* **Exercise goal**:
From the data below, retype exactly the lines starting with the one that contains "Parts of the" and ending with the one that contains "- the 3 us that", both included.
========================================
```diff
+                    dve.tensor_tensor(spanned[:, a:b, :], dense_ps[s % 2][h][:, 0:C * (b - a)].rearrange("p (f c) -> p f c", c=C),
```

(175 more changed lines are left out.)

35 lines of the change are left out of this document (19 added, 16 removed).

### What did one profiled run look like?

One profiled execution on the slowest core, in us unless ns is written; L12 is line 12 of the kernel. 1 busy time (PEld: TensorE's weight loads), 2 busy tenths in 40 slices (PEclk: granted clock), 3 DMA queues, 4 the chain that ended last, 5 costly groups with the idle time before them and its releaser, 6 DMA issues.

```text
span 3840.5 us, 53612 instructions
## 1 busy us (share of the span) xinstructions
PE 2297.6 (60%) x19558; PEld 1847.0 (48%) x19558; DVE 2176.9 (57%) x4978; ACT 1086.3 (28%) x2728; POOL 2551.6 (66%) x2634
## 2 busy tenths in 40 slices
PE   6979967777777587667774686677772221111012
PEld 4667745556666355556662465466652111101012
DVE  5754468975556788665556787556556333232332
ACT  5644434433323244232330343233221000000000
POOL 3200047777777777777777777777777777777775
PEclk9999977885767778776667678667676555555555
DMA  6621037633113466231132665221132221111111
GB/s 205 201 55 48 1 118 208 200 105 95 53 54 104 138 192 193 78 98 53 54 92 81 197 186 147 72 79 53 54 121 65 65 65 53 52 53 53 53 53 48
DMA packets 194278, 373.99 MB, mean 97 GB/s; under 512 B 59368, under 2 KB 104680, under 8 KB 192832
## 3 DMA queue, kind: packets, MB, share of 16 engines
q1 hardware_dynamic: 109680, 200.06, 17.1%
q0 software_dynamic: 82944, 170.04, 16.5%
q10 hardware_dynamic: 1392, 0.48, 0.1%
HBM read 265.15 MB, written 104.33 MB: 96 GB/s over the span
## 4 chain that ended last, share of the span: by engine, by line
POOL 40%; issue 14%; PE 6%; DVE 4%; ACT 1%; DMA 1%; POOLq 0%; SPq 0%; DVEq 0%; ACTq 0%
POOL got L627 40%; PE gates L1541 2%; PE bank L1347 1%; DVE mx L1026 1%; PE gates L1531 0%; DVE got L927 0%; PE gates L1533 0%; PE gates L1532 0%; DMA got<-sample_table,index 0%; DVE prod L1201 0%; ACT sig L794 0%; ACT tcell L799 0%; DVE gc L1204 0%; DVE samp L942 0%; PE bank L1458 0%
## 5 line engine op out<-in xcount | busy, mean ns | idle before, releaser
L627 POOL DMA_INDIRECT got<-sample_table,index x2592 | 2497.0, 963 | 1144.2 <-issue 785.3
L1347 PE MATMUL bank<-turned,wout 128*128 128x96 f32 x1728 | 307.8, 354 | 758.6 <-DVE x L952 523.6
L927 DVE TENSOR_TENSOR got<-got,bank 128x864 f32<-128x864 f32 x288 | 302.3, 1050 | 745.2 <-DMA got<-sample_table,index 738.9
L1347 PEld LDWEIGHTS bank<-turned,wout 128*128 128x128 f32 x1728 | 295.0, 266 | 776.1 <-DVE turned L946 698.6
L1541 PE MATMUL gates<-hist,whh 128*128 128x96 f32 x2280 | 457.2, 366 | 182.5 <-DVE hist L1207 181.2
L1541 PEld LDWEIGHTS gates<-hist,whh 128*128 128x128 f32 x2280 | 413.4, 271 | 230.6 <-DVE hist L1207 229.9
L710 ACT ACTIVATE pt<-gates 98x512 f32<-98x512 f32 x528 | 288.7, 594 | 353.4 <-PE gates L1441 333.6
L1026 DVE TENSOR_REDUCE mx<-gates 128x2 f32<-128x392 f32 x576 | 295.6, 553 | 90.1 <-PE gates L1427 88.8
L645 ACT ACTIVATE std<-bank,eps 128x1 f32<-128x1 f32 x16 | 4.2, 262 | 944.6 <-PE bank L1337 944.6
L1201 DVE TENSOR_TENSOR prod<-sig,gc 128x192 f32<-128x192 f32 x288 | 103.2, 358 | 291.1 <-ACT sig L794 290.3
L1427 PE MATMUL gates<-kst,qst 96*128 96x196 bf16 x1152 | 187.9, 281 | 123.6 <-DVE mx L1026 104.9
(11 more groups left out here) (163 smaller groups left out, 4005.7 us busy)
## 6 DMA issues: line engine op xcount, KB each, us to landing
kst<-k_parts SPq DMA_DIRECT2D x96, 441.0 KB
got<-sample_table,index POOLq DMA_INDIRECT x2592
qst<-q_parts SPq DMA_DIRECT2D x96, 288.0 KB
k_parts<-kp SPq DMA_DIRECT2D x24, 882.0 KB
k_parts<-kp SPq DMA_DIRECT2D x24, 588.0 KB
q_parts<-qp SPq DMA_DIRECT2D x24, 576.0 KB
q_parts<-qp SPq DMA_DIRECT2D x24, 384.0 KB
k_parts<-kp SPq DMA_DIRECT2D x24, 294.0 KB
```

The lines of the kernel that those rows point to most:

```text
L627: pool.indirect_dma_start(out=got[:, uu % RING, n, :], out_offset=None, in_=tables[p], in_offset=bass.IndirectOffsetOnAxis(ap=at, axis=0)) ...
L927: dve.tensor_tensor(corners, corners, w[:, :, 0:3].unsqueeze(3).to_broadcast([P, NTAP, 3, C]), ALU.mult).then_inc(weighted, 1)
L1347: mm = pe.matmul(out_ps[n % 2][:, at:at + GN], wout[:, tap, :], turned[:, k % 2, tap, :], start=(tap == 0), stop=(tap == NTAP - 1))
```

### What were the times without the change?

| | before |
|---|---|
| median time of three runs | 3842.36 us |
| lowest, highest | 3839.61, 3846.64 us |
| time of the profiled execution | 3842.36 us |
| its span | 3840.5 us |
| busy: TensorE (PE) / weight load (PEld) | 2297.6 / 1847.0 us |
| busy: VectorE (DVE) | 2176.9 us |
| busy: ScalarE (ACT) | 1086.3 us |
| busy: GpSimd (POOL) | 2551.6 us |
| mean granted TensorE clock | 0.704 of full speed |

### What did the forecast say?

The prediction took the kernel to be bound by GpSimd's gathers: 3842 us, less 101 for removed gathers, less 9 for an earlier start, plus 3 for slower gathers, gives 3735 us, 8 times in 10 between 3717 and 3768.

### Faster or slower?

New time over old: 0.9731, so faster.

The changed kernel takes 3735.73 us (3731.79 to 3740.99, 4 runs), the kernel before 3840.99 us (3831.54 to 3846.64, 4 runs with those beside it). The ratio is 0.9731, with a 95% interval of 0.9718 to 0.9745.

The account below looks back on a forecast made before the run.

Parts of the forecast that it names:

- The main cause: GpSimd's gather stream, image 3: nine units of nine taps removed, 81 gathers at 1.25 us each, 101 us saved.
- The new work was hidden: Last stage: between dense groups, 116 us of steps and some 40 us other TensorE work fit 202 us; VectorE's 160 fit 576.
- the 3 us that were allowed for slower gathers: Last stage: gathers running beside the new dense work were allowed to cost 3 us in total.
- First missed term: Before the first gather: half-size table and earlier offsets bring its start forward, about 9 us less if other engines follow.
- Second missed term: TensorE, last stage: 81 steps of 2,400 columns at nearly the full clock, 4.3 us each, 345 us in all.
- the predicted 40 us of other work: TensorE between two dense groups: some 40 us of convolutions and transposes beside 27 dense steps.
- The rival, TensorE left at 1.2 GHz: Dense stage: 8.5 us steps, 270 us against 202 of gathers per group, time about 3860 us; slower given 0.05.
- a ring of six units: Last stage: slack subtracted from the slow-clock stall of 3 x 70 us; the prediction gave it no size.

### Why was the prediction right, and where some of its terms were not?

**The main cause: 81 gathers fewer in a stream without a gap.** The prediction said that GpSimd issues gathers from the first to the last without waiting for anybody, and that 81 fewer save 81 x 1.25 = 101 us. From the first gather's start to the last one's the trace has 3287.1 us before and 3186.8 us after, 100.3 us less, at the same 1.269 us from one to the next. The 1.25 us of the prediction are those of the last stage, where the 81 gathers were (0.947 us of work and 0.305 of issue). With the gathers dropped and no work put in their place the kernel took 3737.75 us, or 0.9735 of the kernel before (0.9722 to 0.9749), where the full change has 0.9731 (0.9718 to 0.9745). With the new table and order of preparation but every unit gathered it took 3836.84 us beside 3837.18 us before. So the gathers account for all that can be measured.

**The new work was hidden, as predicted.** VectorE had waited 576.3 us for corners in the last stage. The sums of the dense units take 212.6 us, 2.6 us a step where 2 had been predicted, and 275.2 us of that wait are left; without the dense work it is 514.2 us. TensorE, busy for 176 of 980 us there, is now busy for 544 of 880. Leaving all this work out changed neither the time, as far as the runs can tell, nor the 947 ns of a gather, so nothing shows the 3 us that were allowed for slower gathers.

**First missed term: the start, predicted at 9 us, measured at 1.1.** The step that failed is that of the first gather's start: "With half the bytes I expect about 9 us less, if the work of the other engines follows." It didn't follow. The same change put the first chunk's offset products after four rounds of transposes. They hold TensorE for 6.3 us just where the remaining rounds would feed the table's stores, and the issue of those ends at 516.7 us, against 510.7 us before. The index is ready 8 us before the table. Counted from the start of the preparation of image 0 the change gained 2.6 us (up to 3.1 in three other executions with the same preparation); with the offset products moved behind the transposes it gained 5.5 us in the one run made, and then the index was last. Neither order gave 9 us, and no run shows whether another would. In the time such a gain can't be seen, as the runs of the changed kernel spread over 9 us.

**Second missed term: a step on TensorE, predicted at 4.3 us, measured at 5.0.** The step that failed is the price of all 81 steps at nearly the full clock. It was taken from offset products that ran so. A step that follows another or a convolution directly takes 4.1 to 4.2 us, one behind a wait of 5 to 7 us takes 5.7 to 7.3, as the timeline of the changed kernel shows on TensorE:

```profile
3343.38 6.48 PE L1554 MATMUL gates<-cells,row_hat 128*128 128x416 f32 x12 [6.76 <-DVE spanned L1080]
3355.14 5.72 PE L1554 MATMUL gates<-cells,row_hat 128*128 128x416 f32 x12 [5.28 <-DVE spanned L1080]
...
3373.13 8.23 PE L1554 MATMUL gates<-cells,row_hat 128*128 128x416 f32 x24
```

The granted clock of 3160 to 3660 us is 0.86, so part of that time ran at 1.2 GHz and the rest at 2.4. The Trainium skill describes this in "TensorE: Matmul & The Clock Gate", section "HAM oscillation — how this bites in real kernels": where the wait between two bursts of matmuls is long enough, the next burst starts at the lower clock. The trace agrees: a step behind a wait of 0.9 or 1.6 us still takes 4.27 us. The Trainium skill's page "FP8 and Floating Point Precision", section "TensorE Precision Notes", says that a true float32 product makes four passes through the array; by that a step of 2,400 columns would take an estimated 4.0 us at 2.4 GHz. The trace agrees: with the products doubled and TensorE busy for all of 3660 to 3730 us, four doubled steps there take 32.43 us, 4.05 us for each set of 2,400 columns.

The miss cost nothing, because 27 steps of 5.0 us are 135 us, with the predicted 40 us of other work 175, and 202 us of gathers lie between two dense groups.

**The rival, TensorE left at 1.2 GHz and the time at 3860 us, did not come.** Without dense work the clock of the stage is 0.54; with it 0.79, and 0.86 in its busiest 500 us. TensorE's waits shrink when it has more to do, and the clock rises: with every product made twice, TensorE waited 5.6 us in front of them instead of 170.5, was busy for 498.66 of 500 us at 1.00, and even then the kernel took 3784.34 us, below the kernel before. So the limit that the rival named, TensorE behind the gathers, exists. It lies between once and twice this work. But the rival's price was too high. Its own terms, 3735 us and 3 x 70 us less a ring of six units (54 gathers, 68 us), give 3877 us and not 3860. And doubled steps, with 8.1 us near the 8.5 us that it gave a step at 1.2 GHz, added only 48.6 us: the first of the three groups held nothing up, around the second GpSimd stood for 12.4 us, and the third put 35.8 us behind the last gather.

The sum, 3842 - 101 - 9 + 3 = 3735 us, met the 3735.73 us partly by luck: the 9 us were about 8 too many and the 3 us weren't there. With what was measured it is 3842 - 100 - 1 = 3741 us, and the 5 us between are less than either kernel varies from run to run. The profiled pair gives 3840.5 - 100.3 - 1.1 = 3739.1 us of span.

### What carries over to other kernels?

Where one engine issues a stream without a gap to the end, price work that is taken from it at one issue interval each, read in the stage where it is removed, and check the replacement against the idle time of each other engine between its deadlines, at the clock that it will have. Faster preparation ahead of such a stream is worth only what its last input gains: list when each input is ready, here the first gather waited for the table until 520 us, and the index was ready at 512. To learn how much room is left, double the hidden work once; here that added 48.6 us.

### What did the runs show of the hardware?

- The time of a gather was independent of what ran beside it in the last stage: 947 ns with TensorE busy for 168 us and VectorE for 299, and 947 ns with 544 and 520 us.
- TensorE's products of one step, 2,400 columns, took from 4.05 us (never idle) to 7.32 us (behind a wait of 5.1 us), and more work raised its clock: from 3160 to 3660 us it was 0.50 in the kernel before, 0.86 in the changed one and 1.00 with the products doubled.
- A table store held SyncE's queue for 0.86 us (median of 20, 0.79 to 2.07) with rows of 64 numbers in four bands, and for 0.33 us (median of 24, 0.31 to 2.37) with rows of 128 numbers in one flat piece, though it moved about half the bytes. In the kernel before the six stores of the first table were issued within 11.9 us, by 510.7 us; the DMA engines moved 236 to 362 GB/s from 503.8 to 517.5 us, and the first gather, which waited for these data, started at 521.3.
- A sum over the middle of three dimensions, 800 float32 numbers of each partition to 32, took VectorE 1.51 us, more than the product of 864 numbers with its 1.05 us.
========================================
* **Output for this exercise**:
Parts of the forecast that it names:

- The main cause: GpSimd's gather stream, image 3: nine units of nine taps removed, 81 gathers at 1.25 us each, 101 us saved.
- The new work was hidden: Last stage: between dense groups, 116 us of steps and some 40 us other TensorE work fit 202 us; VectorE's 160 fit 576.
- the 3 us that were allowed for slower gathers: Last stage: gathers running beside the new dense work were allowed to cost 3 us in total.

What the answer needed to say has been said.